Posted by Rory Curtis at 14:40
Subscribe to:
Post Comments (Atom)
10 comments:
I have found that you may need to use the HEX version of your WEP passphrase - particularly if you are using a 40bit key and are using Knetworkmanager. It appears to only generates a 104bit key.
I've noticed that the NetworkManager applet (or maybe NM itself) has a really hard time guessing what keying method to use when you set it to "automatic."
Recently at my son's school I was trying to test a wireless connection using WPA2. They keying choices were "Automatic" and something else (I don't remember). After multiple failures, re-re-re-re-checking the password, etc., I manually selected the one keying option, and it worked like a charm!
Not that I think your dad should go back to WEP. Stick with WPA.
I ran into similar problems with a wifi PCMCIA card on my laptop, and then I found a pretty good solution.
Check out WICD:
http://wicd.sourceforge.net/download.php
It's a wireless and wired network manager for Ubuntu Linux. Its got an intuitive GUI, it's pretty much automatic, and it'll easily install on most any debian/GNU system.
I just got a Linksys WRT300N and my SUSE 10.1 Acer Travelmate wouldn't connect until I switched the router to WPA2 personal w/ TKIP or AES
FWIW
I've had similar experiences with Linux (or for that matter OpenBSD) working a lot better and, more importantly, giving useful debugging information even when it doesn't.
<plug type="shameless">
over in my own blog I have a couple of posts, here and here which illustrate the issues
</plug>
and in case you were wondering or you're not inclined to read the blog posts, non-techie users are generally very happy with their Ubuntu, thank you very much.
Never, never use WEP encryption on a wireless connection. WEP has been cracked since 2001 because of an internal error in the algorithm which gives you a 50% chance to break it at any given attempt. Any clueless script kiddie can crack into a WEP connection using freely available software. Always use WPA2.
Don't just take my word for it, google it or look it up in Wikipedia.
I had a different experience. I had an old laptop at home running Windows 2K and I couldn't get it to connect to my wireless router at home using WEP. I stuck Mepis on it and couldn't believe it when it connected first time. The wireless setup on Mepis seemed so simple that I didn't think it would connect.
Hi, I had a similar problem but only this time it was on a desktop machine with Feisty installed. After going through everything (tutorials on the net, forums, etc), it turned out that the build-in knetworkmanager applet was having trouble connecting, so I disabled it and did everything manually (editing the network interfaces file) and bam! It worked.
Check out my post on that one for more ;)
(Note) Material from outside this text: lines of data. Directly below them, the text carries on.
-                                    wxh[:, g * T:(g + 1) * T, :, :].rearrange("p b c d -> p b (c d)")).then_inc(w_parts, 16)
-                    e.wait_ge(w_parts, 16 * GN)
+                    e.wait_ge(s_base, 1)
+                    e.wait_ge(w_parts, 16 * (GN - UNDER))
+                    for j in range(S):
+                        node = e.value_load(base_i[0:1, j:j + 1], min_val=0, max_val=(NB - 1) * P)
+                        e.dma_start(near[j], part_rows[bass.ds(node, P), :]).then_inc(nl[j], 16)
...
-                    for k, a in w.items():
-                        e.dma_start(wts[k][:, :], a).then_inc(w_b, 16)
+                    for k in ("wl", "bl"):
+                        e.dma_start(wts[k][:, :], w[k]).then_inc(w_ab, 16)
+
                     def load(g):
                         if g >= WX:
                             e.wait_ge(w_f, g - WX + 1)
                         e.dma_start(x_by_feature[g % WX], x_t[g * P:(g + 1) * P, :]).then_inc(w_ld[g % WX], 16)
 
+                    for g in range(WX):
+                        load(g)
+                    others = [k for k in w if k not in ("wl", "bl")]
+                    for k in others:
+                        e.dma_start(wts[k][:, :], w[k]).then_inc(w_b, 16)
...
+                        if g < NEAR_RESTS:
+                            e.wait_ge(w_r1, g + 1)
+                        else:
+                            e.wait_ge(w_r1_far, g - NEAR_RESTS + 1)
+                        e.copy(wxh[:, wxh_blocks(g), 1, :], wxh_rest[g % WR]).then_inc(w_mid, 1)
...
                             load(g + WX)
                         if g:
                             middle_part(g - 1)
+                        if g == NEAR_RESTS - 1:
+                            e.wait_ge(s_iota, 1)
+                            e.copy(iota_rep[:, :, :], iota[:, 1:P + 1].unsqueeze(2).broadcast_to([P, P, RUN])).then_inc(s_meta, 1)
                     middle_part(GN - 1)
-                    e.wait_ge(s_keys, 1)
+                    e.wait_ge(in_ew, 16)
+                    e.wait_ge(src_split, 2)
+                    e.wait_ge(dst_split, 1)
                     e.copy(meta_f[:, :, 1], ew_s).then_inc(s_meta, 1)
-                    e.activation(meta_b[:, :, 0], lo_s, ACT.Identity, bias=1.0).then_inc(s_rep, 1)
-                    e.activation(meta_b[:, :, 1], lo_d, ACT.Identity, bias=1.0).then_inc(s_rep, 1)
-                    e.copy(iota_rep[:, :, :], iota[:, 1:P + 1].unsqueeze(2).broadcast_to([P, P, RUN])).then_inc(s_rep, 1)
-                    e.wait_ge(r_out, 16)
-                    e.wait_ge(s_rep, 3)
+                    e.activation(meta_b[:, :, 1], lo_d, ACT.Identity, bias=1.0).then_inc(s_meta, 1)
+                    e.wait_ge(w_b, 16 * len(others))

I'm still having difficulties with this one. I have exactly the same laptop, and am running the 7.04 release of Ubuntu... but no joy with regards to connection over WPA, WEP, or even an open network. The lappy can see the network, but when I try to connect to it, it will do it's little spinny icon thing for about ten seconds, and then give up. Bah.
so, is the problem of MSI 6877 solved?
i dont think we can push people not to use WEP.